Detroit police policy explicitly forbids officers from making arrests based solely on facial recognition matches. But after the DataWorks Plus program identified Williams, the officers put his picture in a photo array and presented it to a store security guard, who did not witness the theft and had only seen the same grainy surveillance footage the police had. The guard picked Williams out of the lineup. That was enough for an arrest warrant.

“Many of these facial recognition systems are not audited, meaning that nobody’s checking to see if they’re being used in compliance with any existing policy,” said Garvie. “If nobody bothers to check whether or not it’s followed, it’s as if the policy doesn’t exist.” There’s other evidence to suggest the Detroit Police Department doesn’t always follow its own polices: Department statistics show that it used facial recognition to investigate crimes like arson and threats against police—after it laid out a rule limiting the technology’s use to violent crimes and home invasions.
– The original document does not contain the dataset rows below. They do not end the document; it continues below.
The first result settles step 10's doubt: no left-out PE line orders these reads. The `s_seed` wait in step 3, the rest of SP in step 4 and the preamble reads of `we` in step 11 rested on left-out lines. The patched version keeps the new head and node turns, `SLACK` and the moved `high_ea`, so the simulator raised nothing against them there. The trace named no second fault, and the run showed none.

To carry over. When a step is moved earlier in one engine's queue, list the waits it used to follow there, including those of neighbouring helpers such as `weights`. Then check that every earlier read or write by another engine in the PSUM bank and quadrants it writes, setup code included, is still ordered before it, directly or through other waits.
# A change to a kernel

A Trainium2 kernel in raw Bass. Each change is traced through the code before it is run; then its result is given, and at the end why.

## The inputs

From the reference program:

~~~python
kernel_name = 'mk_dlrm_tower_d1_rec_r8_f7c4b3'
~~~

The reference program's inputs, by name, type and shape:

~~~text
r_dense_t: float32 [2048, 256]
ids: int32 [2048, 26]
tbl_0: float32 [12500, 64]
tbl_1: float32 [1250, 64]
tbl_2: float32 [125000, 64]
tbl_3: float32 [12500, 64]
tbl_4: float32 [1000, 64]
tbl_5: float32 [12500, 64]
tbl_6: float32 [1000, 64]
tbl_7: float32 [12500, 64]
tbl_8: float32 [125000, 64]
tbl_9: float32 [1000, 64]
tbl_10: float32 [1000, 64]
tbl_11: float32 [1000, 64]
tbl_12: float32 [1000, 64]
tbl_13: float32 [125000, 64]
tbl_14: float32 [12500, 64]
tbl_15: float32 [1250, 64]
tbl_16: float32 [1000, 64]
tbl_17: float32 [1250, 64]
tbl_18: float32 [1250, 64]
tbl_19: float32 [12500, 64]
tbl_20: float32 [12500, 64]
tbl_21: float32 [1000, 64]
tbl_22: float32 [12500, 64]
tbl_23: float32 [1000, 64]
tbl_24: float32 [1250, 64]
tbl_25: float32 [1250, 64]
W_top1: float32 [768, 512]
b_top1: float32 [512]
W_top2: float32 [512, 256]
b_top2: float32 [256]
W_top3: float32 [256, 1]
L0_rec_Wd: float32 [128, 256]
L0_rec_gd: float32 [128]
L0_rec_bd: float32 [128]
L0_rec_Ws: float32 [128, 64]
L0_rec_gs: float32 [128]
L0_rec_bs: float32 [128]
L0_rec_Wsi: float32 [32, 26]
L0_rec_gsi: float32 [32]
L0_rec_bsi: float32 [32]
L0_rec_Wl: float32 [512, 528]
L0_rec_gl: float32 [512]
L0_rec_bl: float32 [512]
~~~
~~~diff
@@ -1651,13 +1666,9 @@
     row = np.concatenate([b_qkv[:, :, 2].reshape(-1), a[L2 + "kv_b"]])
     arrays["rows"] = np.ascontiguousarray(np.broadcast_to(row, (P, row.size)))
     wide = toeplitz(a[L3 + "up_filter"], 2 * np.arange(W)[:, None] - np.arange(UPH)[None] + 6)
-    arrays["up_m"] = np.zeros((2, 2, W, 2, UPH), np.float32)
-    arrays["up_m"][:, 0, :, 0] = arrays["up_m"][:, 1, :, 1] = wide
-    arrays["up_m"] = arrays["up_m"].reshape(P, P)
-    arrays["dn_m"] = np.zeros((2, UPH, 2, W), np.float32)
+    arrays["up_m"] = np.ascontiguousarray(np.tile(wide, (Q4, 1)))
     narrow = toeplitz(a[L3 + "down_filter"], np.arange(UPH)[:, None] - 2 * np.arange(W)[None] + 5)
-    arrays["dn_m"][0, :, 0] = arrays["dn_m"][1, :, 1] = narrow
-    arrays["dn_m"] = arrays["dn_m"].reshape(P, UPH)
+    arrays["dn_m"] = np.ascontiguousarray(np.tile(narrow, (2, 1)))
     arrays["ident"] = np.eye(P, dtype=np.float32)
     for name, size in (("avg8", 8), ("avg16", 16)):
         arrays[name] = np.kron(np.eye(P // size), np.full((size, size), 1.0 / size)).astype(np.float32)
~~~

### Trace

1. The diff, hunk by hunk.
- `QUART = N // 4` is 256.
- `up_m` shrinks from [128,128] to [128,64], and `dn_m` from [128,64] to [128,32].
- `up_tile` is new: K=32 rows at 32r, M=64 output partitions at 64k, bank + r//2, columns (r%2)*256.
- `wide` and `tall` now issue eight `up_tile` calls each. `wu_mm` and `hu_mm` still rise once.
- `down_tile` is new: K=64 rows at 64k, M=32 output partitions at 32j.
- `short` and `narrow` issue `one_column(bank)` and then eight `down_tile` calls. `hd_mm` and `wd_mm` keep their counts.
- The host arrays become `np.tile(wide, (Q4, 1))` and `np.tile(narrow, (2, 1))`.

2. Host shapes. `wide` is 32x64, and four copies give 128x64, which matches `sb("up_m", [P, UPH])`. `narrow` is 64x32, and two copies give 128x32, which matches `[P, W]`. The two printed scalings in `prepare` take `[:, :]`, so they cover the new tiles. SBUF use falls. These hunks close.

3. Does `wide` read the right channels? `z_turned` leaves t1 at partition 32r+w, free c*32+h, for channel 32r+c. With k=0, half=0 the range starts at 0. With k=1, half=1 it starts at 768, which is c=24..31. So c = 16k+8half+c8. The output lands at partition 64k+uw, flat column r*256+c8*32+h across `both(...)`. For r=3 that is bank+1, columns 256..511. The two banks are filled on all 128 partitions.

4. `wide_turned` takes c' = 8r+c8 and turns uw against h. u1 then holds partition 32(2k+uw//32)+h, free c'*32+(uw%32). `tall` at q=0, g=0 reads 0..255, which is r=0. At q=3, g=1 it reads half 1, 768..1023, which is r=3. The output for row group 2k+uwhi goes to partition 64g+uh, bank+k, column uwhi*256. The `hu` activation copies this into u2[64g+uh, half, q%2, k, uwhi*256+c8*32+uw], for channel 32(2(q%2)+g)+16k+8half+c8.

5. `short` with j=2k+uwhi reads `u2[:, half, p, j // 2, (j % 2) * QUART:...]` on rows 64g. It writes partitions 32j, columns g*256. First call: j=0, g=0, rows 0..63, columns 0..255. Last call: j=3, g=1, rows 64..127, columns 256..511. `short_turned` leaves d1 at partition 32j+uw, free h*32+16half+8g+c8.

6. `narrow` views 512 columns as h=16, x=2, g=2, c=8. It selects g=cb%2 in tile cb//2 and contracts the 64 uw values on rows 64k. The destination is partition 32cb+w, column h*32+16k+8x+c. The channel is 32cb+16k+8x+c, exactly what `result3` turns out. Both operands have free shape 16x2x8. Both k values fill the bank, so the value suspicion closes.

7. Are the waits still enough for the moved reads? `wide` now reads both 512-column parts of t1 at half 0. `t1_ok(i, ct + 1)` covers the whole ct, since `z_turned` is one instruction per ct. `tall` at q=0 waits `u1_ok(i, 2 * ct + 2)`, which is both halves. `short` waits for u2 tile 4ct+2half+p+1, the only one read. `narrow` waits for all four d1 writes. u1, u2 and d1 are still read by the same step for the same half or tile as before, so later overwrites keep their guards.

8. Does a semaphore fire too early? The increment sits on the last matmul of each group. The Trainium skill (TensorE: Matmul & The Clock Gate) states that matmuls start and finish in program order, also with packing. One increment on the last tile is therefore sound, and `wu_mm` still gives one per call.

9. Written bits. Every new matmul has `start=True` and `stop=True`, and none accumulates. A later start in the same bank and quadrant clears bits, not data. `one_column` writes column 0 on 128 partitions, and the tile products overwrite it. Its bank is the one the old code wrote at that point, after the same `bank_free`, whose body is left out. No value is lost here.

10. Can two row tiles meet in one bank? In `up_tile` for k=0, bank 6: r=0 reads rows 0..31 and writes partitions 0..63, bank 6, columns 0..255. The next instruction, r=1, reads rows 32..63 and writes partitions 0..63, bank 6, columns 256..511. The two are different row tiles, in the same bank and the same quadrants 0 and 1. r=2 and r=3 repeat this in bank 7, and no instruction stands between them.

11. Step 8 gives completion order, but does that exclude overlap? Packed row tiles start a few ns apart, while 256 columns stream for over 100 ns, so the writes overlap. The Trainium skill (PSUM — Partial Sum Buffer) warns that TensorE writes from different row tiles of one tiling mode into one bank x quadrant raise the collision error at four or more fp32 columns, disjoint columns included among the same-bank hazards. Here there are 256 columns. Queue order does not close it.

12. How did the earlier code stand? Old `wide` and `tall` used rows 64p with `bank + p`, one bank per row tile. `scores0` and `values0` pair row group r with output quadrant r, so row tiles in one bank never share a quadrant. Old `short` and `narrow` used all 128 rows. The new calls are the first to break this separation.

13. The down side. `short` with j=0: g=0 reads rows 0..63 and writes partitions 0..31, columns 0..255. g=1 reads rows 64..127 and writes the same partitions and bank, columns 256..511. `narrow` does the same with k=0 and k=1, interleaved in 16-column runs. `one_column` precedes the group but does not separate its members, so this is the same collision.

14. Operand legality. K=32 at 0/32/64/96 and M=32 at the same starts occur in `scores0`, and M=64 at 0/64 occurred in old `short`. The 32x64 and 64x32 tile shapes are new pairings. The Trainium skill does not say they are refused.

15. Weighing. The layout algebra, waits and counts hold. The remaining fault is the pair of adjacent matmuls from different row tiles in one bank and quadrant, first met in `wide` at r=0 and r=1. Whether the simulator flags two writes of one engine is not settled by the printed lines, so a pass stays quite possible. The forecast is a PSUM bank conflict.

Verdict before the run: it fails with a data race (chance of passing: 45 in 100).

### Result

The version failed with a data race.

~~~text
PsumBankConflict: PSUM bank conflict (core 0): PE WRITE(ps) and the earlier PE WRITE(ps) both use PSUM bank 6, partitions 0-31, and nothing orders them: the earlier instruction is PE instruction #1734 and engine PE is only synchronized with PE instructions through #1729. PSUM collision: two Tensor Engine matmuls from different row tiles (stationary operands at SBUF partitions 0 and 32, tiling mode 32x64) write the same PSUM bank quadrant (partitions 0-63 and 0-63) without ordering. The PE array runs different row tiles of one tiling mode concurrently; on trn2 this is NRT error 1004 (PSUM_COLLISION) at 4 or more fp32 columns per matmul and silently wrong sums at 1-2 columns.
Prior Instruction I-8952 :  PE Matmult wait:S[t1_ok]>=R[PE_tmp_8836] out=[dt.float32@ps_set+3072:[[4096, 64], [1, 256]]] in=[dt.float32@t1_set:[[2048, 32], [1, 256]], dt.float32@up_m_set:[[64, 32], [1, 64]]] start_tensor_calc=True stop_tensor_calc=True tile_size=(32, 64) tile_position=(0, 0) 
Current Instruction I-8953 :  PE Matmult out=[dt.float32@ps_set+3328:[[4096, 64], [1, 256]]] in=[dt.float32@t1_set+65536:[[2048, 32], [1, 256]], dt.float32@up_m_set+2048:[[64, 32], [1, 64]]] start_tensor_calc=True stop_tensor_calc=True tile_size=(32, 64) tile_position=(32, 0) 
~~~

Aside from these internal department policies, there are almost no laws governing police use of facial recognition. Police can legally run searches on low-quality photos, as in Williams’ case, as well as forensic sketches and even celebrity lookalikes. Garvie said legislators have heard the calls for regulation and that there has been “a lot of movement” both from lawmakers and lobbyists to craft federal legislation. The industry has thrown its support behind uniform national regulation, which is easier to comply with than mismatched local rules.

DataWorks Plus and NEC didn’t respond to requests for comment, but Rank One CEO Brendan Klare wrote in an email that the Detroit Police Department’s use of his facial recognition algorithm in the Williams case “goes against established industry standard best practices, and Rank One unreservedly opposes any misuse of face recognition technology including where a candidate match serves as the source of probable cause for an arrest.” He said he would “continue to work with legislative groups that seek regulation from the US Congress on the use of face recognition by law enforcement.”

“I suspect that anything we see at the federal level is likely to be less stringent than state and local rules,” Garvie said, referring to outright bans enacted in cities like San Francisco and Boston. “Anything short of a ban is going to be more favorable to companies’ ability to continue selling this technology.”